Petrolettes In History: Bessie Coleman

Over a century ago, an icon named Bessie Coleman was born. Bessie was the world’s first African American woman pilot, and the first African American to earn an international pilot’s license. Born in January of 1892, she entered our world with an innate yearning to “amount to something,” no matter the odds stacked against her. And those odds stood substantially against her, both as an African/Native American and a female of the South before the era of Civil Rights in America.

While the Emancipation Proclamation was set into effect, African Americans were still fighting an uphill battle at the turn of the century in order to gain their basic rights as citizens of the United States. Turmoil stirred throughout the black communities as racism grew rampantly with the rise of the violent extremist groups such as the Ku Klux Klan and the enforcement of “Jim Crow laws” leading to segregation in public facilities.
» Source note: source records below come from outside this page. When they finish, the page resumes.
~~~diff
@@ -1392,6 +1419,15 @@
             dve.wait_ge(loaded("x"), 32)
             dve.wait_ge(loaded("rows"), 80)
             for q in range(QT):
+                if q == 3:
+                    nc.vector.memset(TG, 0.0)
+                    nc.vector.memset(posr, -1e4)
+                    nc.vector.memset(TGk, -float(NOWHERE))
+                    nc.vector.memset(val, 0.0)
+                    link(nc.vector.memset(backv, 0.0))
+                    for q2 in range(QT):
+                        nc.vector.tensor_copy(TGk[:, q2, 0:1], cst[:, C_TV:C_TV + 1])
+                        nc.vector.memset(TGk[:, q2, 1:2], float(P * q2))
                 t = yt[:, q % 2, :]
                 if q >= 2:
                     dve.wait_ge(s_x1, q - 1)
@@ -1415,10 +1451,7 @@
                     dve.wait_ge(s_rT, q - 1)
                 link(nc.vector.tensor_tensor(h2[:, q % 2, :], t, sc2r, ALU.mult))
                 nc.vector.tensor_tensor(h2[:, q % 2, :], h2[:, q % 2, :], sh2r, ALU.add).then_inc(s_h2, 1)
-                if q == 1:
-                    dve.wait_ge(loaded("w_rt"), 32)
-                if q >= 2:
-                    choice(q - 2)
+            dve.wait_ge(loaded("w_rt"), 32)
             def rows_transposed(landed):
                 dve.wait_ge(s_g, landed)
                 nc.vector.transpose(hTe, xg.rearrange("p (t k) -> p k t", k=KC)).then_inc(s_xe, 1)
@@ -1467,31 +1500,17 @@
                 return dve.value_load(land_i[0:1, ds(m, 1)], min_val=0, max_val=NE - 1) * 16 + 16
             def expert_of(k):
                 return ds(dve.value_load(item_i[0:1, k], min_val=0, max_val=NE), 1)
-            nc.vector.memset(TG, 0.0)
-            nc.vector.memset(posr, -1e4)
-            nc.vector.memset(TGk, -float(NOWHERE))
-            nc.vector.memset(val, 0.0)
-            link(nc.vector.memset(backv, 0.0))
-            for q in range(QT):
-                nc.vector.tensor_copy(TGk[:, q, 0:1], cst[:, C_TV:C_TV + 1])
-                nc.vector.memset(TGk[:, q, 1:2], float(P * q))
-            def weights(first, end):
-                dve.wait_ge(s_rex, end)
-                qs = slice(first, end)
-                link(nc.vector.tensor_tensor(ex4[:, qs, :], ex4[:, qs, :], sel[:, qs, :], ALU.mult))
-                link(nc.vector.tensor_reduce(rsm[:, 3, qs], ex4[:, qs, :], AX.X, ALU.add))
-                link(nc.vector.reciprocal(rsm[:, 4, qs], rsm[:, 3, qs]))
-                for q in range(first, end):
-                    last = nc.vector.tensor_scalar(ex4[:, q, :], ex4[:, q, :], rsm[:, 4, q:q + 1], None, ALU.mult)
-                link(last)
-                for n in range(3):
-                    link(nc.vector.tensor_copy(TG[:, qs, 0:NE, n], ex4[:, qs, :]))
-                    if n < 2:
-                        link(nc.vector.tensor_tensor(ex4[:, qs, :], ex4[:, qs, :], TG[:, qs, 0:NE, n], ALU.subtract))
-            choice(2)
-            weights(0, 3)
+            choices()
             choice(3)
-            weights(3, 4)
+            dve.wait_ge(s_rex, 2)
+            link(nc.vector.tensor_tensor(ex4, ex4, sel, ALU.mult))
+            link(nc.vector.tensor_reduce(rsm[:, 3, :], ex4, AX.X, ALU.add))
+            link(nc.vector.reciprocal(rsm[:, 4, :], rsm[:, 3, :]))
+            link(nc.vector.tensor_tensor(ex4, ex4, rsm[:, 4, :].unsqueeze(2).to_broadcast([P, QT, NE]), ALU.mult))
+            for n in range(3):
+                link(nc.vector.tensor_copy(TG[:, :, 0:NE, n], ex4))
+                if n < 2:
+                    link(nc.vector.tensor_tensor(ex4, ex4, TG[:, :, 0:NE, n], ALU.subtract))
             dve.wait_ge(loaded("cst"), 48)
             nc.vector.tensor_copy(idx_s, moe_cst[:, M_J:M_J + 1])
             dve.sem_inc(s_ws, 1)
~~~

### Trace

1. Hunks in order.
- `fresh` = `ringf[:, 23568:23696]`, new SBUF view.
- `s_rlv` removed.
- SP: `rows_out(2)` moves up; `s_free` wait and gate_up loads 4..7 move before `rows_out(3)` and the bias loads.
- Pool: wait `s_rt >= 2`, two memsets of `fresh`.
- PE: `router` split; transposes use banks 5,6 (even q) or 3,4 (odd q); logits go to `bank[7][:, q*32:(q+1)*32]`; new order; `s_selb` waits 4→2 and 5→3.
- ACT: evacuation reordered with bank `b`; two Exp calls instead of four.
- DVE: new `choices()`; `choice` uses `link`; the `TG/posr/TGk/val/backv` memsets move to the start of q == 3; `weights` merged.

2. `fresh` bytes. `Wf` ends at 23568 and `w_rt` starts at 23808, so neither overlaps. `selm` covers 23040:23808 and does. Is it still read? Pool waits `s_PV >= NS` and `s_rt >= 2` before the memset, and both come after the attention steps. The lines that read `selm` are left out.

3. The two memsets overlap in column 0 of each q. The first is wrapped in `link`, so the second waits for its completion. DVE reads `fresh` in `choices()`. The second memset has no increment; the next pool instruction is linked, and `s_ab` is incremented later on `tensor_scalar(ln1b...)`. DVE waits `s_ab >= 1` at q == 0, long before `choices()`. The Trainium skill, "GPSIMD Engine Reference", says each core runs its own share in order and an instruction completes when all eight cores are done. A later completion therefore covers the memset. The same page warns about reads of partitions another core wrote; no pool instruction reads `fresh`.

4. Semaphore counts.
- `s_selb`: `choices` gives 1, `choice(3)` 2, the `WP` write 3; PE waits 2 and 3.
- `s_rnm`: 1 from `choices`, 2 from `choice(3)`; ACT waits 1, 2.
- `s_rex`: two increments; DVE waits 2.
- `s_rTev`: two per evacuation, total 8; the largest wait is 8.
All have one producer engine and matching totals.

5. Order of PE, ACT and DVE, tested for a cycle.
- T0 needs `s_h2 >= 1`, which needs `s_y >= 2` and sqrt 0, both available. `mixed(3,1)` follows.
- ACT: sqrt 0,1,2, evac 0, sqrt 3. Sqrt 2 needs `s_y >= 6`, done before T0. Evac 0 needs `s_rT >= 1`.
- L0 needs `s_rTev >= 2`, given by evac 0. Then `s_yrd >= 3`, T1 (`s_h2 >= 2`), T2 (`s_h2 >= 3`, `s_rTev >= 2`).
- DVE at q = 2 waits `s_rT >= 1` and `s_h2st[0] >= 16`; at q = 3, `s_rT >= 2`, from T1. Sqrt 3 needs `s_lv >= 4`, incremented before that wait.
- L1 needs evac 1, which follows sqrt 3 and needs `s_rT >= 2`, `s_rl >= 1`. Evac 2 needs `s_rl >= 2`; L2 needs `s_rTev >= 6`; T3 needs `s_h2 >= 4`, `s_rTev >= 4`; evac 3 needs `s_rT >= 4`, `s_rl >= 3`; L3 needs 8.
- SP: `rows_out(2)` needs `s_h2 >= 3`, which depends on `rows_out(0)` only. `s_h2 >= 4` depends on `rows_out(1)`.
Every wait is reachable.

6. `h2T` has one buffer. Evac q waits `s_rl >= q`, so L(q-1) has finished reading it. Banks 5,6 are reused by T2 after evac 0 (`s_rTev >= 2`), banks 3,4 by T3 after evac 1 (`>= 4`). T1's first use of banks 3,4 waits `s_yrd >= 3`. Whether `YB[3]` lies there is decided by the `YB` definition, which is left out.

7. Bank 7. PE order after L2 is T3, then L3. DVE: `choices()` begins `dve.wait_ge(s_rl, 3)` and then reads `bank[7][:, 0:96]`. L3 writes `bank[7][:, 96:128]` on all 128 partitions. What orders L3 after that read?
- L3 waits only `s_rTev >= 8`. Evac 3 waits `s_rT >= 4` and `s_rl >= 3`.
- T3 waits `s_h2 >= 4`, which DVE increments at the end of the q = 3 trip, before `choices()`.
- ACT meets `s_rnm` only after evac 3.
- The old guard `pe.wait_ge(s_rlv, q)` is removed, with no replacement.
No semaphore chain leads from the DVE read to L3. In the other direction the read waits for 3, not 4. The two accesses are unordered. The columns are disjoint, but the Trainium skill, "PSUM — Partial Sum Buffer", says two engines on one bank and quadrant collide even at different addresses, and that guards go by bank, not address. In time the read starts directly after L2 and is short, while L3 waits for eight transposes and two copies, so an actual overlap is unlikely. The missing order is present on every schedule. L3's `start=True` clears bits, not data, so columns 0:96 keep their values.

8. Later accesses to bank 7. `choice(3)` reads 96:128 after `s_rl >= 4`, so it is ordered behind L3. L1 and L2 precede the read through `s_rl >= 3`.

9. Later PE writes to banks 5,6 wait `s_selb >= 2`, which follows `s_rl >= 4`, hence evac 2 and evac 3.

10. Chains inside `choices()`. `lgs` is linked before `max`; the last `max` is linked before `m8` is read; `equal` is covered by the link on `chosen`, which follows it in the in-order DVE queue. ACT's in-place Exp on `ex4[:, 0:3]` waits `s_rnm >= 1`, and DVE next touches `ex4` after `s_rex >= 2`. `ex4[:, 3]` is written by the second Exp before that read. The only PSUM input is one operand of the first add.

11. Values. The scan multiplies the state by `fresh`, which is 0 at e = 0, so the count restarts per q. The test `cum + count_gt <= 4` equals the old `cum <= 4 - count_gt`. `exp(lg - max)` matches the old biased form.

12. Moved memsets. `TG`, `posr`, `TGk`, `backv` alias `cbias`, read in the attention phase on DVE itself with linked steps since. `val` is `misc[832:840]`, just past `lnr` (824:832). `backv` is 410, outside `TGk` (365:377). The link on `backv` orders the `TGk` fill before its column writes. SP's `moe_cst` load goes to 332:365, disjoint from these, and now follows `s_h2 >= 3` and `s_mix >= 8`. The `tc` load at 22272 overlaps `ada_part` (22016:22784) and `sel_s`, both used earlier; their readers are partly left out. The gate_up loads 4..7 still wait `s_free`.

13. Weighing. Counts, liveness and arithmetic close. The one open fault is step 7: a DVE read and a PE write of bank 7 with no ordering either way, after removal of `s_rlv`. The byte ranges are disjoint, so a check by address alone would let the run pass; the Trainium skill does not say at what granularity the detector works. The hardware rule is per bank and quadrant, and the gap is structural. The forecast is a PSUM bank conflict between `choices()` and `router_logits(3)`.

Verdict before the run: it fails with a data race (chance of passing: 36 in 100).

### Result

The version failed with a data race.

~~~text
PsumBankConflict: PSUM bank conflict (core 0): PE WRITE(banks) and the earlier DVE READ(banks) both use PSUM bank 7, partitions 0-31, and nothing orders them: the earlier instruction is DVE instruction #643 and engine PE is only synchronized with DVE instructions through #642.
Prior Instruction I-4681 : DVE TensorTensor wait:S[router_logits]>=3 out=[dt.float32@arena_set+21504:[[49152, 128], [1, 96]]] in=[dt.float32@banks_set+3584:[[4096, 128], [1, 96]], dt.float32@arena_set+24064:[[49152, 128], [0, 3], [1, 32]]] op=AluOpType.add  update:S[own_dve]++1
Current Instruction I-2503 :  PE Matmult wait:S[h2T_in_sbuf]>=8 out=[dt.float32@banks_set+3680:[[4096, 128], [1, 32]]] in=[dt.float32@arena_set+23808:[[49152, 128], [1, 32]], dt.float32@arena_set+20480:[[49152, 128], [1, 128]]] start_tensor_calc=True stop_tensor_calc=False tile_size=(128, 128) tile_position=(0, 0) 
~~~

With little to no rights, most blacks were subjected to a life poverty and in order to have any chance at livelihood many black Southerners took jobs on White-owned lands as sharecroppers, reverting back to a life of slavery under the guise of “indebtedness.”

As the child of sharecroppers, Bessie by no means had a ticket to success. In a world where every right was being pried away and people were dying left and right due to the color of their skin, her story brings about a true lesson of tenacity and the power of having a dream.